Tutorial: Import data from SRA
The import_sra
script imports data and sample annotations from publicly available publicly available high-throughput sequencing data from SRA. It will:
- Downloads the FASTQ files,
- Format the data to comply with a common format. This includes by default renaming files, compressing the FASTQ files with a more efficient algorithm than Gzip, and stripping read names.
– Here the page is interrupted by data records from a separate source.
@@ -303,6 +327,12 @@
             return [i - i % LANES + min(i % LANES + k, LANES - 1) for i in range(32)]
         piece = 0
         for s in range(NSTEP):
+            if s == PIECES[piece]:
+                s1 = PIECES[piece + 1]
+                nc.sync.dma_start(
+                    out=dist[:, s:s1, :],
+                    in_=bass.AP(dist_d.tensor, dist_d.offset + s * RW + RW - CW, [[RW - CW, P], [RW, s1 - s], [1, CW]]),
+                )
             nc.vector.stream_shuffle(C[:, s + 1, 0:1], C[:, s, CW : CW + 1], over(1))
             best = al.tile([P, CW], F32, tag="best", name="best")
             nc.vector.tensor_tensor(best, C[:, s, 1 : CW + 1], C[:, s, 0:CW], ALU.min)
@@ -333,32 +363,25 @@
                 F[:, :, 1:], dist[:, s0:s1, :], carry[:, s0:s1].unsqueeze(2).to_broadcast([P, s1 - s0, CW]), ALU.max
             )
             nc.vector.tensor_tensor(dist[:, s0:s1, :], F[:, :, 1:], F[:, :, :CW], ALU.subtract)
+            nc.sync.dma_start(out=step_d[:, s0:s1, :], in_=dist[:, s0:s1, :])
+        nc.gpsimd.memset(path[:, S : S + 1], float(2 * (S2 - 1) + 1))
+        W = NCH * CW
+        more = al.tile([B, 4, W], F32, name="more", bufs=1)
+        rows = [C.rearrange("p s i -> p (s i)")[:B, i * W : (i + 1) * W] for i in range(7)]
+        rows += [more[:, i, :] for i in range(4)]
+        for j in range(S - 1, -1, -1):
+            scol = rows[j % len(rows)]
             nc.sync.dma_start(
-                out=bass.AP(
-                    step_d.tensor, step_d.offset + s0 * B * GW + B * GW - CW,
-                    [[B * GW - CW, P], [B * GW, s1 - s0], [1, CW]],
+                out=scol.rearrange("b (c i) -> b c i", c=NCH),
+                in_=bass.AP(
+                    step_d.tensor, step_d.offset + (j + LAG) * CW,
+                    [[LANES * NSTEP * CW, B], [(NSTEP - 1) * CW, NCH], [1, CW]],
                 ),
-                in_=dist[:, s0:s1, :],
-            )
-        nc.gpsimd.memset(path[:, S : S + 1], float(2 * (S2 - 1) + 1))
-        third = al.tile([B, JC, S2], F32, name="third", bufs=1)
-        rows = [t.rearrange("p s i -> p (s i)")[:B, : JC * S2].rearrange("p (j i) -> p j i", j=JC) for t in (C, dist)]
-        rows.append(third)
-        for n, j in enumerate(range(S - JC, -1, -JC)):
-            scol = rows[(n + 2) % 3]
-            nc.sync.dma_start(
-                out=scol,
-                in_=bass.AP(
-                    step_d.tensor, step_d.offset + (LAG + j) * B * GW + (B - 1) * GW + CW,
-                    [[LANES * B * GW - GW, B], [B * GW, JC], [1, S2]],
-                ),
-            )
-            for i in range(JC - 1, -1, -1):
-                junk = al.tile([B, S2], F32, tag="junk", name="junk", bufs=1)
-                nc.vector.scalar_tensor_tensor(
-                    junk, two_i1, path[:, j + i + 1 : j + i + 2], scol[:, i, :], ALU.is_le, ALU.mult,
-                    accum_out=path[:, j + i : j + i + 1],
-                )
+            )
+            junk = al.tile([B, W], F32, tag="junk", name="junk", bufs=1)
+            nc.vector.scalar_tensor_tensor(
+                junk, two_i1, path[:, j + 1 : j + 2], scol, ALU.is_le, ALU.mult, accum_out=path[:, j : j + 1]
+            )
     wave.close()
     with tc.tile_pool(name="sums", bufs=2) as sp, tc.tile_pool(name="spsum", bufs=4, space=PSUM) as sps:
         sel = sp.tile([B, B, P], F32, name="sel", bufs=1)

- Input the sequencing run(s) into the database.
Download
Imported data were published in Yartseva et al under accession SRP090954
.
import_sra --project SRP090954 \
--runs SRR4375304,SRR4375305 \
--path_seq_run /data/seq/by_run \
--path_seq_prepared /data/seq/prepared \
--dump_sra \
--db_import \
--create_links
The --dump_sra
option downloads and gets FASTQ files, --db_import
imports samples and runs into the database, while --create_links
creates the symbolic links to /data/seq/by_run
.
--project
option is used, all runs will be imported. If only a few runs are needed, use the --runs
option.
This command returns:
Downloading infos # 0 ID 3268484
Downloading infos # 1 ID 3268483
Downloading infos # 2 ID 3268482
Downloading infos # 3 ID 3268481
Downloading infos # 4 ID 3268480
Downloading infos # 5 ID 3268479
Downloading infos # 6 ID 3268478
Downloading infos # 7 ID 3268477
Downloading infos # 8 ID 3268463
Downloading infos # 9 ID 3268411
Downloading infos # 10 ID 3268394
Downloading infos # 11 ID 3268393
Downloading infos # 12 ID 3268378
Downloading infos # 13 ID 3268358
Downloading infos # 14 ID 3268357
Downloading infos # 15 ID 3268356
Downloading infos # 16 ID 3268355
Downloading infos # 17 ID 3268354
Downloading infos # 18 ID 3268353
Downloading infos # 19 ID 3268352
Downloading infos # 20 ID 3268351
Downloading infos # 21 ID 3268350
Downloading infos # 22 ID 3268349
RESA identifies mRNA regulatory sequences with high resolution
SRS1732690 RESA-Seq - WT 8h pA r3 B1
\_SRR4375304
SRS1732691 RESA-Seq - WT 8h pA r3 B2
\_SRR4375305
Import to DB
Dump from SRA
Download and dump SRR4375304
join :|-------------------------------------------------- 100.00%
concat :|-------------------------------------------------- 100.00%
spots read : 5,896,053
reads read : 11,792,106
reads written : 11,792,106
SRR4375304_R1.fastq : 20.71% (1036594224 => 214688034 bytes, SRR4375304_R1.fastq.zst)
SRR4375304_R2.fastq : 20.44% (1036594224 => 211867665 bytes, SRR4375304_R2.fastq.zst)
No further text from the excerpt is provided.